Nel quinto libro la tematica del conflitto mondiale con tutti i suoi simboli si esplicita nella grande presenza di forme topiche delle Scritture che parlano della guerra secondo schemi antinomici. L’aspetto suasivo-celebrativo di Merope si salda al tono lirico-mistico dei Canti che celebra la morte santa del soldato. Si rievocano le battaglie del Carso e del Carnaro, si onorano il re e la regina, il generale Luigi Cadorna. Ai molti caduti senza nome, combattenti di una vittoria mutilata, sono dedicati i testi d’impianto religioso. La guerra significa pegno di sangue, rito sacrificale in vista della rinascita. Se possiamo legare a un unico filo conduttore la frammentarietà compositiva dei Canti, dobbiamo guardare al tema forte della guerra vissuta e combattuta. E questo a d’Annunzio doveva bastare.

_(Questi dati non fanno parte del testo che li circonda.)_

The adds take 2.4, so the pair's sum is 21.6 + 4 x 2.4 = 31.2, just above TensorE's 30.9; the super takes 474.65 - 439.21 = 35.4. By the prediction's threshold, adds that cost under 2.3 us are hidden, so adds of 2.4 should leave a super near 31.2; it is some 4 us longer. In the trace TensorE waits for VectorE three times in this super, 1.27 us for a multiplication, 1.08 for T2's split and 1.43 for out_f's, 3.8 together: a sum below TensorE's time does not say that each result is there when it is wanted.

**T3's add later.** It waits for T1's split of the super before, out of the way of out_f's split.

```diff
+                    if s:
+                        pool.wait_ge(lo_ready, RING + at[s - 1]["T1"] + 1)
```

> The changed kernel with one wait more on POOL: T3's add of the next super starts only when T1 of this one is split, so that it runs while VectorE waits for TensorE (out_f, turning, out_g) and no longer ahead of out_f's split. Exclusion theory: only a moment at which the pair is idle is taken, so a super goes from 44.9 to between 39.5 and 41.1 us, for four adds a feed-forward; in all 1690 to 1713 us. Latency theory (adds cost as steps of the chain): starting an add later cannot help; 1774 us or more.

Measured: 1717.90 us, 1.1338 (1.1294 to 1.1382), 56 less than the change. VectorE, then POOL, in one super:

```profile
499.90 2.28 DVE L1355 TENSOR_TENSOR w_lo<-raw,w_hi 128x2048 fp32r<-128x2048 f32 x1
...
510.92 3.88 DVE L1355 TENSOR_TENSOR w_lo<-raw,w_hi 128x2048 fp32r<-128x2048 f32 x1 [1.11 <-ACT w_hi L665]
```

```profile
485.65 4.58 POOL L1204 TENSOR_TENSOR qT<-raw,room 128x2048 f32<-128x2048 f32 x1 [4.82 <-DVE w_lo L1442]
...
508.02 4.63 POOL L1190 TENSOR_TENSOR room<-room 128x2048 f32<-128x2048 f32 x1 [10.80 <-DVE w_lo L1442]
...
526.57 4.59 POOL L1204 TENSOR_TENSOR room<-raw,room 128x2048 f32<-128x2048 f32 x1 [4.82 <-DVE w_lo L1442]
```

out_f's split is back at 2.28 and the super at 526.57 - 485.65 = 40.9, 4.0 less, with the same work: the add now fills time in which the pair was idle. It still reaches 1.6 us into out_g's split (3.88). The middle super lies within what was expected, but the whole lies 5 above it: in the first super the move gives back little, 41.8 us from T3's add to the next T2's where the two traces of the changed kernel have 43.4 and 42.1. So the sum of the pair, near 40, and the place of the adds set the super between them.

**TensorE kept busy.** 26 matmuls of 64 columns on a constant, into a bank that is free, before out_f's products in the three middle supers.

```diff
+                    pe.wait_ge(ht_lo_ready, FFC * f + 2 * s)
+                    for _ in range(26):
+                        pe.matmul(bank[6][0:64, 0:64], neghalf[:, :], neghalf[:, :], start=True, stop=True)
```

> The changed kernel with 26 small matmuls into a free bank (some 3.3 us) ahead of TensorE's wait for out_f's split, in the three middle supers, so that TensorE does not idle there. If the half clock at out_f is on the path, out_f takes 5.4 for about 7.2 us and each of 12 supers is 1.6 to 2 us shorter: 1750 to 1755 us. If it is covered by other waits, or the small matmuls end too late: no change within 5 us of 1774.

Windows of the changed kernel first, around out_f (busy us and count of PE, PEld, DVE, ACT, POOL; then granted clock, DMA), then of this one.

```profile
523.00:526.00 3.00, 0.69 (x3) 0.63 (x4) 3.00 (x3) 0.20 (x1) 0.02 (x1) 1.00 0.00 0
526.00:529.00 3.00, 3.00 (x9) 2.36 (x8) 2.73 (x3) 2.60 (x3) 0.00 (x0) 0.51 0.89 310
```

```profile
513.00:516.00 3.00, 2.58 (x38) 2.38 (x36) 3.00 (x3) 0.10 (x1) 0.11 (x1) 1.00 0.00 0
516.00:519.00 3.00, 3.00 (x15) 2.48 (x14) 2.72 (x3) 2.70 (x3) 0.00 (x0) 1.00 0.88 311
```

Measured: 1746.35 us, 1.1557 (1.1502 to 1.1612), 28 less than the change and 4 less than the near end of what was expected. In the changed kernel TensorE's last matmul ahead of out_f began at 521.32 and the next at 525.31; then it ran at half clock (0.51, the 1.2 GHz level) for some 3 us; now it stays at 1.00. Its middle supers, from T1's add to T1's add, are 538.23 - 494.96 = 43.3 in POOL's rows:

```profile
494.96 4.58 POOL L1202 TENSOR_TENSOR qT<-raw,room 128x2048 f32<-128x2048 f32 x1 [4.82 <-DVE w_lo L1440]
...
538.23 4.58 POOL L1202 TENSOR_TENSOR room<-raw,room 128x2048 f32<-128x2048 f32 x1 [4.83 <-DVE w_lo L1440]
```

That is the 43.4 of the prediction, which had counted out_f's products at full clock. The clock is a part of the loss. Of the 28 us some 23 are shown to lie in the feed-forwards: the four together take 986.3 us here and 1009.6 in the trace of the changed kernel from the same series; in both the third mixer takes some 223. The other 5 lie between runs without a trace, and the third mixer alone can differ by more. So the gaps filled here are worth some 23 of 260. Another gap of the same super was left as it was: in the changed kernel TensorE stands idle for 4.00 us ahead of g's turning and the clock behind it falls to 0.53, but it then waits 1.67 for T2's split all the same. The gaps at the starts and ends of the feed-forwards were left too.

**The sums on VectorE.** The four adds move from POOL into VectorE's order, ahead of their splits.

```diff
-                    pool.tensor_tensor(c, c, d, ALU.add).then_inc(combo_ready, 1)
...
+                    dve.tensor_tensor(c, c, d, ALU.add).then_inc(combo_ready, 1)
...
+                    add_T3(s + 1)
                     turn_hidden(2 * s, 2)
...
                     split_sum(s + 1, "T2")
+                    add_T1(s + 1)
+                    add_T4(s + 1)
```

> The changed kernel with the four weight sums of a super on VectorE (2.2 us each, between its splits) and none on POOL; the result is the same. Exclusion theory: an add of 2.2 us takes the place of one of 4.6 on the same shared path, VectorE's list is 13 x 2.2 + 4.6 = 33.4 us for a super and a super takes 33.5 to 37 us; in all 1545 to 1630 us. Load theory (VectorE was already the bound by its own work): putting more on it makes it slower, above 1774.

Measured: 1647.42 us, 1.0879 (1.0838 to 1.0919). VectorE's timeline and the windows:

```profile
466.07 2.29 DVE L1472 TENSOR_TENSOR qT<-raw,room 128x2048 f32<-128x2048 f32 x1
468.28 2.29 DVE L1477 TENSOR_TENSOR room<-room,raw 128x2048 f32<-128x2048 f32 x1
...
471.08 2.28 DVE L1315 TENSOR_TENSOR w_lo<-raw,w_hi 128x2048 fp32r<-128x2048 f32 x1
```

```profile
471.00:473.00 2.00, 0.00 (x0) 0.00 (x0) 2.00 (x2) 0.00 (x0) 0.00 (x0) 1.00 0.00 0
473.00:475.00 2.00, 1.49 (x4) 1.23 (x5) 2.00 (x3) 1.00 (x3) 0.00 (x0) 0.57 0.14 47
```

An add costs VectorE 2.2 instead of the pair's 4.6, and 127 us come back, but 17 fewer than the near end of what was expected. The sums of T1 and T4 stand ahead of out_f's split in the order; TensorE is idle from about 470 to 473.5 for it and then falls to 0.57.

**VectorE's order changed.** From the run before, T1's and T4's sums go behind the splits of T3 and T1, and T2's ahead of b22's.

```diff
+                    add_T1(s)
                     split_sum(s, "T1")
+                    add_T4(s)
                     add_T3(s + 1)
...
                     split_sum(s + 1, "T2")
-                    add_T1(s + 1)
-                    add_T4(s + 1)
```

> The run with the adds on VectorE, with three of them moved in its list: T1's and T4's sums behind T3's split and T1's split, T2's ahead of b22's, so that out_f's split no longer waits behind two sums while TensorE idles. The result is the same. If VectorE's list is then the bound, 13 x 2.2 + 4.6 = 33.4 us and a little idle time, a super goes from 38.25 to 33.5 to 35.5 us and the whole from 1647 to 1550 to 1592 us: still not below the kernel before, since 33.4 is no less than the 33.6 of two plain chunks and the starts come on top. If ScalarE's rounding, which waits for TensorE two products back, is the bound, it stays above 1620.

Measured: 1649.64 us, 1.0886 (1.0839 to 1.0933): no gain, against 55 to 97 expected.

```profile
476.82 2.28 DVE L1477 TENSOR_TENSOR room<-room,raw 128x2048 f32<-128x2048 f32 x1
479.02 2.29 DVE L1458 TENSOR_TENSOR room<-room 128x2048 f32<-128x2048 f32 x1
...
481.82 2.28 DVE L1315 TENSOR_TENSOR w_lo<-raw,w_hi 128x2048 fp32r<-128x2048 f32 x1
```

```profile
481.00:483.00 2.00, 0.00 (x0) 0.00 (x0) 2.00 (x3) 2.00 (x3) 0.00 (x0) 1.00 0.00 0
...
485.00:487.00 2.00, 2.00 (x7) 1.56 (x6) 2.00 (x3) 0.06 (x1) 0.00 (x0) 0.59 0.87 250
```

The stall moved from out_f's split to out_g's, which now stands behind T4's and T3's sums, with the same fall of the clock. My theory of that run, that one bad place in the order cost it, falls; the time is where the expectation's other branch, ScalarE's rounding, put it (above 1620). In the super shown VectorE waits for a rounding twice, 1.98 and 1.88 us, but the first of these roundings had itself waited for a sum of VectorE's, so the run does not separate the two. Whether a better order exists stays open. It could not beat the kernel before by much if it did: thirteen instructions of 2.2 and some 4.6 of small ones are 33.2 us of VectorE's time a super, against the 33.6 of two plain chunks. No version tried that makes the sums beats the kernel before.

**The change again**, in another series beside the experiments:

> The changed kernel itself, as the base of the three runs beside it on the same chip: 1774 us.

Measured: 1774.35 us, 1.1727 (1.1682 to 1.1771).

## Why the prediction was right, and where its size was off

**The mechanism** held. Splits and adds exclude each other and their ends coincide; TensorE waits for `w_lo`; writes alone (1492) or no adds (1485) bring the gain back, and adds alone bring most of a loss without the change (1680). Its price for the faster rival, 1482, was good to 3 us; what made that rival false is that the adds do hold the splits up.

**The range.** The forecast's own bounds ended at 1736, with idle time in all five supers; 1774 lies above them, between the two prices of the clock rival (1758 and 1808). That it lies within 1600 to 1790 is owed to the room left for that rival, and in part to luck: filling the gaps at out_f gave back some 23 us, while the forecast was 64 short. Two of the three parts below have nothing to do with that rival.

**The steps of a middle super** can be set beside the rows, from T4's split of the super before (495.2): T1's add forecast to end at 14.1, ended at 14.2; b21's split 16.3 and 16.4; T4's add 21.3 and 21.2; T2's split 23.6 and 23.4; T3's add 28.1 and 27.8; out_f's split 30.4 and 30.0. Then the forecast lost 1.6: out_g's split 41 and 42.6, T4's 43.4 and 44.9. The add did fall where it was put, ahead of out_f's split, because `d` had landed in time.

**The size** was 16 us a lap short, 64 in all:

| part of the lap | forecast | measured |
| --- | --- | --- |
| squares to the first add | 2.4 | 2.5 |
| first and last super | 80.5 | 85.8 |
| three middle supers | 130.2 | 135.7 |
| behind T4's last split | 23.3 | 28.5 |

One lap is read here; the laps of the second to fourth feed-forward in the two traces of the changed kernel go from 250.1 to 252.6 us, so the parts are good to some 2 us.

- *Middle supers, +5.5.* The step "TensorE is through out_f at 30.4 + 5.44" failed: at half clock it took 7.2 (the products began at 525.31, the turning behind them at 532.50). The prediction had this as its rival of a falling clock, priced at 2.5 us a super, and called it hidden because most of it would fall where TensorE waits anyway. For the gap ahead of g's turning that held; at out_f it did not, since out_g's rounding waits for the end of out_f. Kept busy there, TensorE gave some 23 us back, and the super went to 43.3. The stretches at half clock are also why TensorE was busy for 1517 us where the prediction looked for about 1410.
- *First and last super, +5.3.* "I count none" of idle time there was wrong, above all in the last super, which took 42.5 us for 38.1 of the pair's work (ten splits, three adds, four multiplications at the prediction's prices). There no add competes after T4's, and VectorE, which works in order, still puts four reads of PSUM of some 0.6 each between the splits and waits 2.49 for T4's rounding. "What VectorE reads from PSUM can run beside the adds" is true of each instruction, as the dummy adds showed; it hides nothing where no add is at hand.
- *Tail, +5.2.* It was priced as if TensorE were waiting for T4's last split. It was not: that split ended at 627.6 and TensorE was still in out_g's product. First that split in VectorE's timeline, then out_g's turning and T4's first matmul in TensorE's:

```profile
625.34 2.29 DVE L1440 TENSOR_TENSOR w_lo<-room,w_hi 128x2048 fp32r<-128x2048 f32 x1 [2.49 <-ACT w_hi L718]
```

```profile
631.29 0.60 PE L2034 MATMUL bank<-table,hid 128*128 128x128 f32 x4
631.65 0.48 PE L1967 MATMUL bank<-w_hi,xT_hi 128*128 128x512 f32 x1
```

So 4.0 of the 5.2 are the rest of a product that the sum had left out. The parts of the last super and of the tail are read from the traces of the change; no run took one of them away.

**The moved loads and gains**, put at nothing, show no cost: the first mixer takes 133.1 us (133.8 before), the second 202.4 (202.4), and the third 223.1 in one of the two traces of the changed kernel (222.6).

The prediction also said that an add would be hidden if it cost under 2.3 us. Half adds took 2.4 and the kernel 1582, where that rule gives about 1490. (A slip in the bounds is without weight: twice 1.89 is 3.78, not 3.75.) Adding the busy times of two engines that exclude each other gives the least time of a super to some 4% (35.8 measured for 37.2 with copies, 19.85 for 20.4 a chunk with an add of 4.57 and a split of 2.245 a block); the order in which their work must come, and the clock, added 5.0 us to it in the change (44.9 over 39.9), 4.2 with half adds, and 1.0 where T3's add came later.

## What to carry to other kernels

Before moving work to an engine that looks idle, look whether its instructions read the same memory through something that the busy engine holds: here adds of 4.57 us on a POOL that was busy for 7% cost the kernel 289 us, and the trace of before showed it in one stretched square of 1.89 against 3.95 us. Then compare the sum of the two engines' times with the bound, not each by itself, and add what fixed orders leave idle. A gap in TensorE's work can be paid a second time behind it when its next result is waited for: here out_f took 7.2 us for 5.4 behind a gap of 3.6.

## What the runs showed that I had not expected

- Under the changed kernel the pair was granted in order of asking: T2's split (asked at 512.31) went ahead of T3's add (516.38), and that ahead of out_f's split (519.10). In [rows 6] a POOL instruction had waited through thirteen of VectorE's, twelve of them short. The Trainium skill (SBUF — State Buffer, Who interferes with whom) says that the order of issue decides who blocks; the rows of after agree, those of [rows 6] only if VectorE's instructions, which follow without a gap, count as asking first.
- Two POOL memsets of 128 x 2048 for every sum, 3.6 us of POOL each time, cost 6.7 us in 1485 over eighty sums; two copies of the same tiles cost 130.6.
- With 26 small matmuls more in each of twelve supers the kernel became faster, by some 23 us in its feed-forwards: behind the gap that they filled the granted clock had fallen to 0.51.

Il libro si apre con due testi in francese, Ode pour la rèsurrection latine e Sur une image de la France croisée. D’Annunzio manifesta con questi componimenti l’intenzione di onorare la Francia. Nell’Ode pubblicata sul «Figaro» con data 13 agosto 1914, si tocca uno dei nodi ossessivi del pensiero politico dannunziano, l’intervento dell’Italia, accomunando la patria ai destini della Francia già in guerra: «Je crie et j’invoque: O Italie! O France!», esclama. Significativa la lettera all’Albertini, inviata poco tempo prima del suo rientro definitivo in patria, quando, sbagliando, pronosticava la neutralità dell’Italia: «avrei voluto tornare in Italia il giorno della dichiarazione di guerra – scrive d’Annunzio – È strano: ho in me il presentimento (rare volte m’inganna) che l’Italia non si batterà». E mentre il poeta leggeva nella storia i segni premonitori: «la morte del Papa! Che grande segno! Il destino compone gli eventi come un sublime poeta tragico», si esaltava nel pensiero dell’azione e del canto: «Quando ricomincerà l’ebrezza delle Canzoni di gesta?» (Albertini 1968, p. 309).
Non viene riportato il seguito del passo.